Viewing 6 posts - 1 through 6 (of 6 total)

Advertisement: “Rejecto is a plugin for OpenEars™ and RapidEars that lets you ignore speech that isn't in your vocabulary!”

Author

Posts
May 12, 2015 at 6:38 pm #1025736

ekobres
Participant

Hello Halle,

My app is using the ARPA models to drive around the UI of the app, but then hands off the more difficult recognition (dictation with large scientific database of terms) to a cloud recognition service – Nuance. At the moment I am using their recognizer code, but this approach causes some problems:

1. Nuance only works online, and I would like to be able to capture the audio bits for archival purposes and possibly to process later when we are online.
2. Transitioning back and forth between OpenEars and Nuance is a royal pain in the butt. The Nuance recognizer hijacks all of the audio routes and AV profiles and then releases them automatically once a recognition is completed.
3. The transition back and forth wrecks the user experience on a Bluetooth device since the BT device thinks the app has released it – and then immediately grabs it again. Some devices eve say things like “call ended” or make a “boop boop” noise when this happens. Not very friendly.

I would like to use the OpenEars recognizer (with the SaveThatWave plugin) perhaps with a null dictionary to just capture the audio and not fire a hypothesis.

Is this possible? And if so – what’s the recommended way to go about it?

I have OpenEars, SaveThatWave and Rejecto all running well in my project – so I’m really just looking for a way to do this that won’t cause unexpected behavior later since this probably isn’t an expected use case for the SDK.

Thanks in advance.

-Erick

May 12, 2015 at 8:51 pm #1025740

Halle Winkler
Politepix

Hi Erick,

I think it might be possible to handle the part about just capturing the speech without trying to get a correct hypothesis out of it – perhaps a Rejecto-only model would handle this requirement. The problem is that the audio session interference is likely to have a negative effect on the behavior of audio buffering and transference into the engine. That is, if the NDK is preventing OpenEars from doing recognition due to the session changes, it will probably also affect whether it can save WAVs which have correct data in them. Have you given it a try? It might be worth some experimentation.

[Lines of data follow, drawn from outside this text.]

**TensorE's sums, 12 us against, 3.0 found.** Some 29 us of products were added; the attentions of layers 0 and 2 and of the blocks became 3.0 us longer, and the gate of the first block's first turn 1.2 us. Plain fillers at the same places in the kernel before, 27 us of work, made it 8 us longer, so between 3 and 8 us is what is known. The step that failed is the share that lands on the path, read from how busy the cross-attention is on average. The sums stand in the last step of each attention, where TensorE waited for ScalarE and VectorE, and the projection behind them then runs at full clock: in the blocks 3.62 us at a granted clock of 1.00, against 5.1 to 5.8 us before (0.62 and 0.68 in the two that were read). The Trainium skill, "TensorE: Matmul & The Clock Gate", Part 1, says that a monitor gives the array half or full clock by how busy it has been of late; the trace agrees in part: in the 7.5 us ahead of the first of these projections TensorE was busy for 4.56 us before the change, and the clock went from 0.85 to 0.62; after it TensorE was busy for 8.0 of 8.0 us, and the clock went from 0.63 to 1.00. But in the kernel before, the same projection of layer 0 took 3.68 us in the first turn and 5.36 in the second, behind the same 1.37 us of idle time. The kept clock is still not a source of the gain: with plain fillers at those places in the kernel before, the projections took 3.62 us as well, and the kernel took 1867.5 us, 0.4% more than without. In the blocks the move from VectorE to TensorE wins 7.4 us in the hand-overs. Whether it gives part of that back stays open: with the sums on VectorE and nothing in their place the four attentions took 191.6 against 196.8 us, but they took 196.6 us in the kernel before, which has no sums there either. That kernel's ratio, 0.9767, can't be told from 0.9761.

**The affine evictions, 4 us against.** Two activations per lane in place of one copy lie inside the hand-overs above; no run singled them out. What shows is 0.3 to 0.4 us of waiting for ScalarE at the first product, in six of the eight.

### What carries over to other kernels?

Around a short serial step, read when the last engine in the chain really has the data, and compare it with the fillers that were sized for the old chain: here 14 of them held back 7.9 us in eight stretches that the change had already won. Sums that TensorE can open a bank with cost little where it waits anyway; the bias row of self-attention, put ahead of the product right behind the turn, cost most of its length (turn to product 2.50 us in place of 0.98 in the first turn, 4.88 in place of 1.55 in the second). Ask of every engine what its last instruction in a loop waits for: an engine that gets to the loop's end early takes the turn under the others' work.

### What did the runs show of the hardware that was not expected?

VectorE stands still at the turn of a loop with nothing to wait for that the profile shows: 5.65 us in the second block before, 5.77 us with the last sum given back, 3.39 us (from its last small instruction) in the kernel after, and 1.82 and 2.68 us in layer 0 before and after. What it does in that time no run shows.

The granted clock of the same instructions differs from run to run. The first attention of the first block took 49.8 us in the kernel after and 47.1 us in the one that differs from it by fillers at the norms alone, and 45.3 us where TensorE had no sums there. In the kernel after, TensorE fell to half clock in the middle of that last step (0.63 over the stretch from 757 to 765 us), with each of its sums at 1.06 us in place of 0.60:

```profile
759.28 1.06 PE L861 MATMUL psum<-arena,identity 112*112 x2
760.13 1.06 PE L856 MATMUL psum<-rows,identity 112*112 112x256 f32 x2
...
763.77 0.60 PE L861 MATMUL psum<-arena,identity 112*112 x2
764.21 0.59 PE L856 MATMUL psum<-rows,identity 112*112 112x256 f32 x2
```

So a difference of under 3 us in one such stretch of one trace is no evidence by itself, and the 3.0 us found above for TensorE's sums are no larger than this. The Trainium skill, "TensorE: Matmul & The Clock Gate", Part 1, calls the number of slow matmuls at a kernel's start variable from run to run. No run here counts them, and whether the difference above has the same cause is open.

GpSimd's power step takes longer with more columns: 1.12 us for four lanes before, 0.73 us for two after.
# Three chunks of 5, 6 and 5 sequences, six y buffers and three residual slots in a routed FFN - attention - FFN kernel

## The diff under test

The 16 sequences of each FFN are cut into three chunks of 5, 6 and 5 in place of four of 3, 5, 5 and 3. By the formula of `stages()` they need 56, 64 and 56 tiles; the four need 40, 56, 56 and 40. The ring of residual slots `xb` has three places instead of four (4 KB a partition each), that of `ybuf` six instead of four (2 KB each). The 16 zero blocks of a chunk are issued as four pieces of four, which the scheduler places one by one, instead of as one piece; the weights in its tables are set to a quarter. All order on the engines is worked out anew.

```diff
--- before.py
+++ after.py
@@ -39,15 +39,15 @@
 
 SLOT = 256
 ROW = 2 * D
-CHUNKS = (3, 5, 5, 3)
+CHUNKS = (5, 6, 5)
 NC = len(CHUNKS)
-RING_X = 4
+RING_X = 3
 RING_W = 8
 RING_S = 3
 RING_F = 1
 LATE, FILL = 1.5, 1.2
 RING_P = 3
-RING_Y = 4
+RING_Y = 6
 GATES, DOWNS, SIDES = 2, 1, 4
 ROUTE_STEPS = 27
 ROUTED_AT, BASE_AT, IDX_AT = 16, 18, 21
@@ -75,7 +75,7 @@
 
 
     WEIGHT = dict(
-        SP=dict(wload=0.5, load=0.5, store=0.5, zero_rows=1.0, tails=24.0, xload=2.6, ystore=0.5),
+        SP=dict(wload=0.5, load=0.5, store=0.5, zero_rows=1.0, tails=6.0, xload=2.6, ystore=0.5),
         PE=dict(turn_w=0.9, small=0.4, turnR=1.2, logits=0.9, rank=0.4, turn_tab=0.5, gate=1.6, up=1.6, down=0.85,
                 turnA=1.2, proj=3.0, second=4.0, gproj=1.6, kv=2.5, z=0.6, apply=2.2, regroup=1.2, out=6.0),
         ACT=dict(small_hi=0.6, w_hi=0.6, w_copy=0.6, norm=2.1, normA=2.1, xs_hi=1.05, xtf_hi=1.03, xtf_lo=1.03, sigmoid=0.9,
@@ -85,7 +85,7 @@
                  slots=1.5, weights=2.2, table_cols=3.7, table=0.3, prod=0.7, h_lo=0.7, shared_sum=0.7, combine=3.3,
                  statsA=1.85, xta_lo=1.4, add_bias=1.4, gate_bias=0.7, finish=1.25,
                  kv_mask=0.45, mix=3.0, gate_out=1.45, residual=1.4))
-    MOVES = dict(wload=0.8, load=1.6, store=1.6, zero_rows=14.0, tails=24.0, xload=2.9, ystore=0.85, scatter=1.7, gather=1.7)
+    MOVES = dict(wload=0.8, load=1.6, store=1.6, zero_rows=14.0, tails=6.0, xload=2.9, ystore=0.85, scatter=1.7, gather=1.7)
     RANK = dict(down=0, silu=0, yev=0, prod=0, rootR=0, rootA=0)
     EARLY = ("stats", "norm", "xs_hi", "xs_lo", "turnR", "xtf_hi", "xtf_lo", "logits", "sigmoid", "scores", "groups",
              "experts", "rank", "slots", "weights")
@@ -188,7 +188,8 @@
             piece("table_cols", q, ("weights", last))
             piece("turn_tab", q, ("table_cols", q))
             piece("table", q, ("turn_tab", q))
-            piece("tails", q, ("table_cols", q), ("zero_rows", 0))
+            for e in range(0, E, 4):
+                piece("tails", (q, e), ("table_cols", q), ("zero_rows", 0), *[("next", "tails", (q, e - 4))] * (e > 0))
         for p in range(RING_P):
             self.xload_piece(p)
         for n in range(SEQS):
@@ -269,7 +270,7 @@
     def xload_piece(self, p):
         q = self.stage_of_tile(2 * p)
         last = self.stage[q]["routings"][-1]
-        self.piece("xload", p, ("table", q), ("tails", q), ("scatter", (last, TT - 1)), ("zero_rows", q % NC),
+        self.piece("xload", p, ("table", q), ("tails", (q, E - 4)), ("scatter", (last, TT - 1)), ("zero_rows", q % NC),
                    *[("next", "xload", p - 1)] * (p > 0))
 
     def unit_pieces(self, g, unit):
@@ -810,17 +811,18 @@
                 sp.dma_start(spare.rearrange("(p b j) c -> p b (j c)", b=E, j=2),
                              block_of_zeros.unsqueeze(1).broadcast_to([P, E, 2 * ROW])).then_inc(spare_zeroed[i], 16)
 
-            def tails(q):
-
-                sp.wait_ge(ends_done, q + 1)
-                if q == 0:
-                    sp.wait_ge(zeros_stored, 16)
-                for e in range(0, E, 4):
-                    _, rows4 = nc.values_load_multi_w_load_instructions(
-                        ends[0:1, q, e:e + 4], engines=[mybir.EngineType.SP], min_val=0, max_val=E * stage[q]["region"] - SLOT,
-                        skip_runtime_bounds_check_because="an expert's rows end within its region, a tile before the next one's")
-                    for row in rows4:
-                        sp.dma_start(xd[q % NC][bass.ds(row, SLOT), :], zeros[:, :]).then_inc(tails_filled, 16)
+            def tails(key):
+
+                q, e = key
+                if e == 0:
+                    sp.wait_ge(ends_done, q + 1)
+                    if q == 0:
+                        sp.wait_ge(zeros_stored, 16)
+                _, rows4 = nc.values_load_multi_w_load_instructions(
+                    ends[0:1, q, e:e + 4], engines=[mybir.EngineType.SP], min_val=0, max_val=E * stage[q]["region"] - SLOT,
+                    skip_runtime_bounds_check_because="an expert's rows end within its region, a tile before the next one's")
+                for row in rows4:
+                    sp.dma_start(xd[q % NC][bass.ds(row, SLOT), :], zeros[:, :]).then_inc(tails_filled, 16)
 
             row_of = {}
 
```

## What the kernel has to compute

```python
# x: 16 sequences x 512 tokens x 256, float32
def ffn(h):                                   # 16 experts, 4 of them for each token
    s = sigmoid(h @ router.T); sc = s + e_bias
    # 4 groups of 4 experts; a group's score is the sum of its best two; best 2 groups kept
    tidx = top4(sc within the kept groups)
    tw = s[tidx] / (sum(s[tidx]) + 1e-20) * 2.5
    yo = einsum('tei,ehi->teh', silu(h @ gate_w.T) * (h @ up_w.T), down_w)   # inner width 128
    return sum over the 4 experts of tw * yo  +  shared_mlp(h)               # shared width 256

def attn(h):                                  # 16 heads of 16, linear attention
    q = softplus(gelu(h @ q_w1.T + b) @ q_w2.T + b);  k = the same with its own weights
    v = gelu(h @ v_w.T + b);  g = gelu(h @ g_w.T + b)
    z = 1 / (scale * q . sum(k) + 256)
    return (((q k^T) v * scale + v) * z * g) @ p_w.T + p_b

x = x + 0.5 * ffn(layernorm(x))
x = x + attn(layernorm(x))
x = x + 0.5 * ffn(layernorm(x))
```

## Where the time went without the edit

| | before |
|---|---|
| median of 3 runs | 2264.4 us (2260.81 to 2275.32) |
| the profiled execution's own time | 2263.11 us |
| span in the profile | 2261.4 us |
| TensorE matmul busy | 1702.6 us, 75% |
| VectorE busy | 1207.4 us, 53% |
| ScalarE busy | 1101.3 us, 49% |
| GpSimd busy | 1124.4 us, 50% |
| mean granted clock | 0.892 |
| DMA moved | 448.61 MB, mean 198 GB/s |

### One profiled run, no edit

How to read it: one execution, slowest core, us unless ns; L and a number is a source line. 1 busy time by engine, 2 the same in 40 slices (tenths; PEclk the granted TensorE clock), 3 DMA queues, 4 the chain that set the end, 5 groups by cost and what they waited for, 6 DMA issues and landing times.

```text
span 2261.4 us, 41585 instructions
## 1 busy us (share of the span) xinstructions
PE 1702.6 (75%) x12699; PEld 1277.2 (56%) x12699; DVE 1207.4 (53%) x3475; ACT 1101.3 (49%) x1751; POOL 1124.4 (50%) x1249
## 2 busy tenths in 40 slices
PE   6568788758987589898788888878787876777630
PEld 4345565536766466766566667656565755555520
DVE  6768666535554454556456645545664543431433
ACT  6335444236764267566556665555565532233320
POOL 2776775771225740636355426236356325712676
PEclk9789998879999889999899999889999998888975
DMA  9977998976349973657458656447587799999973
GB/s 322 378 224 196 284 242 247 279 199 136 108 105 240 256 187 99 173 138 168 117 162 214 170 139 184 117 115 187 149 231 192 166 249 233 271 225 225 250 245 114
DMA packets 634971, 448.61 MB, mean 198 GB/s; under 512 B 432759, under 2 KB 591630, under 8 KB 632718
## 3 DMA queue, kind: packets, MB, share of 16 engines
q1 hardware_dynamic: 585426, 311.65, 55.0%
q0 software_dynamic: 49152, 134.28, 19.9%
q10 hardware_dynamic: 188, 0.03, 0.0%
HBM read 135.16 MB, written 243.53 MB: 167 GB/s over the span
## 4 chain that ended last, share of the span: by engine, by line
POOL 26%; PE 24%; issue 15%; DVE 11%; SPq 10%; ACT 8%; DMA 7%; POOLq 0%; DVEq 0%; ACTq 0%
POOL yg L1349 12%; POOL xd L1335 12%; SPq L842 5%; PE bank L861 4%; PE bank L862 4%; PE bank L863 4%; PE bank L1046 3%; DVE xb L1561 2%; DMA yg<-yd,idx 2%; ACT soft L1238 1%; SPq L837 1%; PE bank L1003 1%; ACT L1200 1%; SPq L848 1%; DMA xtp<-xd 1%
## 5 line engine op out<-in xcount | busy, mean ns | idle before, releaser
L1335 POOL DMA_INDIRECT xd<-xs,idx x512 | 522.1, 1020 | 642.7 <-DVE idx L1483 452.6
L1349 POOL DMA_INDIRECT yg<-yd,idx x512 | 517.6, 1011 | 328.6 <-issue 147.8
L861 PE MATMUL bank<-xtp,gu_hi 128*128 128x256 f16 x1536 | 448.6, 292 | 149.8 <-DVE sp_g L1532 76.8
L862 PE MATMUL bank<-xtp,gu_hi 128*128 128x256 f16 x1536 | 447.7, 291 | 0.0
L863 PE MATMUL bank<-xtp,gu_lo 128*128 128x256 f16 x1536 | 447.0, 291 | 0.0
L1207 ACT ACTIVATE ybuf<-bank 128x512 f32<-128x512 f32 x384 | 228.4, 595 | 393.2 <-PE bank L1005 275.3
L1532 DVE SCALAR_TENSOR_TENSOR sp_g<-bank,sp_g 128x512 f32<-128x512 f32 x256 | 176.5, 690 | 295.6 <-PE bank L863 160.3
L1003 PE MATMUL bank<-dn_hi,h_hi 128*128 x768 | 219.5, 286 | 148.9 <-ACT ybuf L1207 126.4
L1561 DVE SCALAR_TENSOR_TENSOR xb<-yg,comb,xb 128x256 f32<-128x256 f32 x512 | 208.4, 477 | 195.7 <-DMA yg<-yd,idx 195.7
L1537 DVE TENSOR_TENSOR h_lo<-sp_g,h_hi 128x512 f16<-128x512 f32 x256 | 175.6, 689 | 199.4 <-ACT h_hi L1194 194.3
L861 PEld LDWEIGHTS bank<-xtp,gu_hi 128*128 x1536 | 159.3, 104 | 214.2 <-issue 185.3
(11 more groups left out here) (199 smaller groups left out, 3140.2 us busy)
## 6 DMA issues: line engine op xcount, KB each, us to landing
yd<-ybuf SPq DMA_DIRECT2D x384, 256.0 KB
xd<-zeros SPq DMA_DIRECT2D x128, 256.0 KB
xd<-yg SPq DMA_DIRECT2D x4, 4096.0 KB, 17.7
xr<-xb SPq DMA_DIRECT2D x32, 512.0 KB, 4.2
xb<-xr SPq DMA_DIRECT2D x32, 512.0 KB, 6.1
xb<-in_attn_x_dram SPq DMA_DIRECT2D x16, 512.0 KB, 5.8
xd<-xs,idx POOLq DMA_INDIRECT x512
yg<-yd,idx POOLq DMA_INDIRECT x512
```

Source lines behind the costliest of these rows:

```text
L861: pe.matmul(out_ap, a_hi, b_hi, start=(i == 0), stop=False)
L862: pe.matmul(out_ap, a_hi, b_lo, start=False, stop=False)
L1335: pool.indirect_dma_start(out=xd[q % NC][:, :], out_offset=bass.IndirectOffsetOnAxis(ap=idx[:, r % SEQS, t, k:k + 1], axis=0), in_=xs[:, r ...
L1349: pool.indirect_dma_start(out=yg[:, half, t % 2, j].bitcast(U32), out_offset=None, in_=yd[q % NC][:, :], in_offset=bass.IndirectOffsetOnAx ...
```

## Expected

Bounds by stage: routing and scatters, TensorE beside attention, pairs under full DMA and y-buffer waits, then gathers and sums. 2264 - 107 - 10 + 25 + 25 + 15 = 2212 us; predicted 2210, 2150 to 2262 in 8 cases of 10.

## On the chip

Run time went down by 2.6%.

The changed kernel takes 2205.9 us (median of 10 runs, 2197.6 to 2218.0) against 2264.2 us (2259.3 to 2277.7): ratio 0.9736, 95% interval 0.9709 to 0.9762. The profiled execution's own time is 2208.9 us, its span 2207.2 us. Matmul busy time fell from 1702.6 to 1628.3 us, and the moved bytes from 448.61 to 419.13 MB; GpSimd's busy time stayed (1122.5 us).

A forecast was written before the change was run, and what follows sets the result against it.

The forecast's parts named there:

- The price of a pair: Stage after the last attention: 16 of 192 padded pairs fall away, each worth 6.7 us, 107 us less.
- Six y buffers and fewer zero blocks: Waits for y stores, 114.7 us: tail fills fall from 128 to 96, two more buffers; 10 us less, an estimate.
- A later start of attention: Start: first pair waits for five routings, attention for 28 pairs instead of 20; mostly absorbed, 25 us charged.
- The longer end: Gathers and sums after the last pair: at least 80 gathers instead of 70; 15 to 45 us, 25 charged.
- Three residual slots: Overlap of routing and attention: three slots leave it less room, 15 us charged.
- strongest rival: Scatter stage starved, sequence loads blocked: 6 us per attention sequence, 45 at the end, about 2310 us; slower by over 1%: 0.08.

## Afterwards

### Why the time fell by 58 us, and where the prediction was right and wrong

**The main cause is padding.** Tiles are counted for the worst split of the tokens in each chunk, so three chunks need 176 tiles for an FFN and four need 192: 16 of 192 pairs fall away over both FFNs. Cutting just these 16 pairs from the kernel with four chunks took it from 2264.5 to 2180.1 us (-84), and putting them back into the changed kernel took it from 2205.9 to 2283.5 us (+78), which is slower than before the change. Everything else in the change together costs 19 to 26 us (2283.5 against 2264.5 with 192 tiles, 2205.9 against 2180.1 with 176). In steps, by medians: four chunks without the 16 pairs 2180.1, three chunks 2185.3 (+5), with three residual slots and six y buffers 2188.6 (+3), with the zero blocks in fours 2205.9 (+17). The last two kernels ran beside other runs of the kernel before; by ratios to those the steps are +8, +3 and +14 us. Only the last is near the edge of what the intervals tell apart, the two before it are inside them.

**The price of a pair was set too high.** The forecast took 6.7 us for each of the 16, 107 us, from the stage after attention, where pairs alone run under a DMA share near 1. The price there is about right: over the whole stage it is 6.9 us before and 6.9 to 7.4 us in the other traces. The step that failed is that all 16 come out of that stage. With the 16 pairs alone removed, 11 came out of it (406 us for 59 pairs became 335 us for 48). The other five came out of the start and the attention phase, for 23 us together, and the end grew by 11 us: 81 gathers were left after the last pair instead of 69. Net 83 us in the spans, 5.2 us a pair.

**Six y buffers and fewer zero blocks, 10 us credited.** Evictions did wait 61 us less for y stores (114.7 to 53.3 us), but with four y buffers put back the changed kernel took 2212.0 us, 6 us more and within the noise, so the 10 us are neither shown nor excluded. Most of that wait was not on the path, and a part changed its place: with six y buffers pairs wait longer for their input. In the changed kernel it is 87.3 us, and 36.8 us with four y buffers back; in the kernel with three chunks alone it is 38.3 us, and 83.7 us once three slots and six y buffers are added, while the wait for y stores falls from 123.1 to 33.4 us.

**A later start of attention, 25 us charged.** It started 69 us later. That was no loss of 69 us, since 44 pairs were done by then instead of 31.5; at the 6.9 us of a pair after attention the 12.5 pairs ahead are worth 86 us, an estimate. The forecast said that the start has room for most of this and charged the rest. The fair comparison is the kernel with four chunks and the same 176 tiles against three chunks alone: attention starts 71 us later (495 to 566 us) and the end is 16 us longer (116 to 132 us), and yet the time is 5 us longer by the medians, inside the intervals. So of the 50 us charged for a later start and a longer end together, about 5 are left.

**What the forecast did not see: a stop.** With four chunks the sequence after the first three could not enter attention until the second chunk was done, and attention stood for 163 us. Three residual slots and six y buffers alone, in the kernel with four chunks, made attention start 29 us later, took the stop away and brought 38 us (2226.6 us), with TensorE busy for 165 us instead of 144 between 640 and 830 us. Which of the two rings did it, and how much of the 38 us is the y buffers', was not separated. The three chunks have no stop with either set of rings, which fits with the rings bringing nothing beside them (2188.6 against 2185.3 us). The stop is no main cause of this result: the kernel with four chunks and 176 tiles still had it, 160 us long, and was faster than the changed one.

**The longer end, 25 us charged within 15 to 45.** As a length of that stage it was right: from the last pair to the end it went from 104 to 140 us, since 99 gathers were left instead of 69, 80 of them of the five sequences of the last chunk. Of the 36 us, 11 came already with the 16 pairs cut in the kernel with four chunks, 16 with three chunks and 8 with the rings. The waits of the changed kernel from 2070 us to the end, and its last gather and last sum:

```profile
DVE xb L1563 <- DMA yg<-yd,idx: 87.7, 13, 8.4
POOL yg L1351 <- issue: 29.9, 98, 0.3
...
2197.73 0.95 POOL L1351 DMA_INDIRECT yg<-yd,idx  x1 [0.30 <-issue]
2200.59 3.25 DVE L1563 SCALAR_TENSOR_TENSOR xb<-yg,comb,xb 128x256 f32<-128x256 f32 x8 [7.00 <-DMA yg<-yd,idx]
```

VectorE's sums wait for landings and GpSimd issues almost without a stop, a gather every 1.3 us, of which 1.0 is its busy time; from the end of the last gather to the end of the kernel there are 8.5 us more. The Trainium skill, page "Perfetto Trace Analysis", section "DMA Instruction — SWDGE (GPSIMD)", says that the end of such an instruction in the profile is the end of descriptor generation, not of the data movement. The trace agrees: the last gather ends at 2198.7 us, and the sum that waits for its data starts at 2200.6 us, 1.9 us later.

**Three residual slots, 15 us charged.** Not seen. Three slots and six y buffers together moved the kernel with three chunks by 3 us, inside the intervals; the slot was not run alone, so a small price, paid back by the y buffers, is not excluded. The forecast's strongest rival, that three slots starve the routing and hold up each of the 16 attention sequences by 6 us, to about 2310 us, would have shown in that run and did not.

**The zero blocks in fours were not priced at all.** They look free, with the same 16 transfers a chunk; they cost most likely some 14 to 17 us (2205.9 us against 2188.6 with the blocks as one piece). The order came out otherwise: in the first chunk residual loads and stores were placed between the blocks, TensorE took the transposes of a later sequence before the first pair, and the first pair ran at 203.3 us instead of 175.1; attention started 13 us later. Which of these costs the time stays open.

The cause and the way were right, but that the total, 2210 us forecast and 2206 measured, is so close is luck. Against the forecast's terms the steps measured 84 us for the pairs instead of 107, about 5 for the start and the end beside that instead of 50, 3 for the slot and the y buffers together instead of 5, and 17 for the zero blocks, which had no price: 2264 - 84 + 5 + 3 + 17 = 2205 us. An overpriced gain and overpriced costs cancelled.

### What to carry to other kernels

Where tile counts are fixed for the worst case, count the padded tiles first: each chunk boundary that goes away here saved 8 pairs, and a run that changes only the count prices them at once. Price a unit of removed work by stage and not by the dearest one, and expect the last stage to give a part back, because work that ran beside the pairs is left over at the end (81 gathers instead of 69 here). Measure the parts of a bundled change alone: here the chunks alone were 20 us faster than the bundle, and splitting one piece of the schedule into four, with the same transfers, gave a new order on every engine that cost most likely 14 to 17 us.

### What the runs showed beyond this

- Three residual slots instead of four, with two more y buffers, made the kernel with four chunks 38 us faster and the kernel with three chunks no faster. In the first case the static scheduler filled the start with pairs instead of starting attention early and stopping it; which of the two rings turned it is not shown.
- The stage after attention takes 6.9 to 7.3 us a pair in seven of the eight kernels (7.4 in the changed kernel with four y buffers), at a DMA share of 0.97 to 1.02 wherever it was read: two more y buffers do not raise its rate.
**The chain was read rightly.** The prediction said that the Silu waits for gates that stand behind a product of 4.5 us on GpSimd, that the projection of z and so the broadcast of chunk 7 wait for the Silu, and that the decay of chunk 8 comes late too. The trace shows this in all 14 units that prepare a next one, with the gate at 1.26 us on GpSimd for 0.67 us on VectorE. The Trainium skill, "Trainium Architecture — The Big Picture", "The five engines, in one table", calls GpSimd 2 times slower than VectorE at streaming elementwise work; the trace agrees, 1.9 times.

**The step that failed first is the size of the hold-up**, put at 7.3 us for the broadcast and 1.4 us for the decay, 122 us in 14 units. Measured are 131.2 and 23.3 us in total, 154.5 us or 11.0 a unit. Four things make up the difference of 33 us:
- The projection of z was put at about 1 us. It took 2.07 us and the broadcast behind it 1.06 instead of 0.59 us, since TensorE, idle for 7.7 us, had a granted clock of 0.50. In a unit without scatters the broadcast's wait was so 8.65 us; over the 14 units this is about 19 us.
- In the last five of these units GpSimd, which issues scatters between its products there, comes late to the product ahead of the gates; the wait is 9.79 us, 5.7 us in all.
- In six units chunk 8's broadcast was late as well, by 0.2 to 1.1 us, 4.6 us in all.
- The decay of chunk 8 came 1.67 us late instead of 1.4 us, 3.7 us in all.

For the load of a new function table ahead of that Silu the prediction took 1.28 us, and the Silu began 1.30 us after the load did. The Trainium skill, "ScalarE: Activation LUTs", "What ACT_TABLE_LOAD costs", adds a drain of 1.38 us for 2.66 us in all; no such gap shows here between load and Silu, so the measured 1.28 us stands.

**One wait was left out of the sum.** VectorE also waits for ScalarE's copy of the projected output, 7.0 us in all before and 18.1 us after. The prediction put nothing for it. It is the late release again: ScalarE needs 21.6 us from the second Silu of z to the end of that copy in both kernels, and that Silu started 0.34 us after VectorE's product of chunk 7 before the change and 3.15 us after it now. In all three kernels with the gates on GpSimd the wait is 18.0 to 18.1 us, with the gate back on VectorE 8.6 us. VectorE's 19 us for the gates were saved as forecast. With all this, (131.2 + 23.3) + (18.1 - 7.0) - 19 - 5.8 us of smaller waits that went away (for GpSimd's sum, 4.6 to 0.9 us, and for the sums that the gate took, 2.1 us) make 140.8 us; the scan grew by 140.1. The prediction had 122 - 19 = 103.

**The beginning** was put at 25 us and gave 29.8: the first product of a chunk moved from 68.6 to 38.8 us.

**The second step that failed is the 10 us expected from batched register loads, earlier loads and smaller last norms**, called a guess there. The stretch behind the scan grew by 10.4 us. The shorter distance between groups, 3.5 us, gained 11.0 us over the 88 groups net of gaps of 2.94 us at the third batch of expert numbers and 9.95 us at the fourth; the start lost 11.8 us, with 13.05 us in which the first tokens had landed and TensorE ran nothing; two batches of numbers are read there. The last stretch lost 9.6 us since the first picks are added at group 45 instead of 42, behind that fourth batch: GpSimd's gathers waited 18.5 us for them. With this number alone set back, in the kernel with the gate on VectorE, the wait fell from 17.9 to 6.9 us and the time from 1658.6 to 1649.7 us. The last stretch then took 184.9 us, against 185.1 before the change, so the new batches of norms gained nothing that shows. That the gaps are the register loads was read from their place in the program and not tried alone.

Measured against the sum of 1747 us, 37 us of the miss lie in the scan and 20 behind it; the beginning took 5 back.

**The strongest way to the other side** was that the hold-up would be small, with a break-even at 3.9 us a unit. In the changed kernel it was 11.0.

May 12, 2015 at 9:19 pm #1025742

ekobres
Participant

I’m not trying to run both concurrently – I just want to be able to use SaveThatWave to capture the dictation I would like to submit to Nuance. I am willing to use their https: API to submit the bits rather than suffer through their dreadful “SpeechKit” SDK. It just behaves so erratically. I would like to have the benefit of streaming it to them since it will reply faster. And I would love the convenience if their recognizer if it actually worked – but it’s full of bugs.

The latest trick it pulls is to posthumously fire a ton of audio route changes after it claims to have finished with recognition. Of course this causes all sorts of problems with the speech synthesizer and with OpenEars.

At least OpenEars is really, actually done when sisStopListening fires…

So anyway – are you saying that if I pass an empty dictionary to the rejecto language model generator, it would still generate a wave file reliably?

May 12, 2015 at 9:29 pm #1025744

Halle Winkler
Politepix

It might work – not an empty dictionary, but a dictionary that only has Rejecto syllables in it may give you the desired results. I’d recommend putting at least one word in there (like “Ah” or a similar syllable sound) to avoid any error checking against blank entries, then use Rejecto to generate the model and see what SaveThatWave picks up for you. You should probably make secondsOfSilenceToDetect a bit longer so SaveThatWave doesn’t attempt to separate the utterances by syllable.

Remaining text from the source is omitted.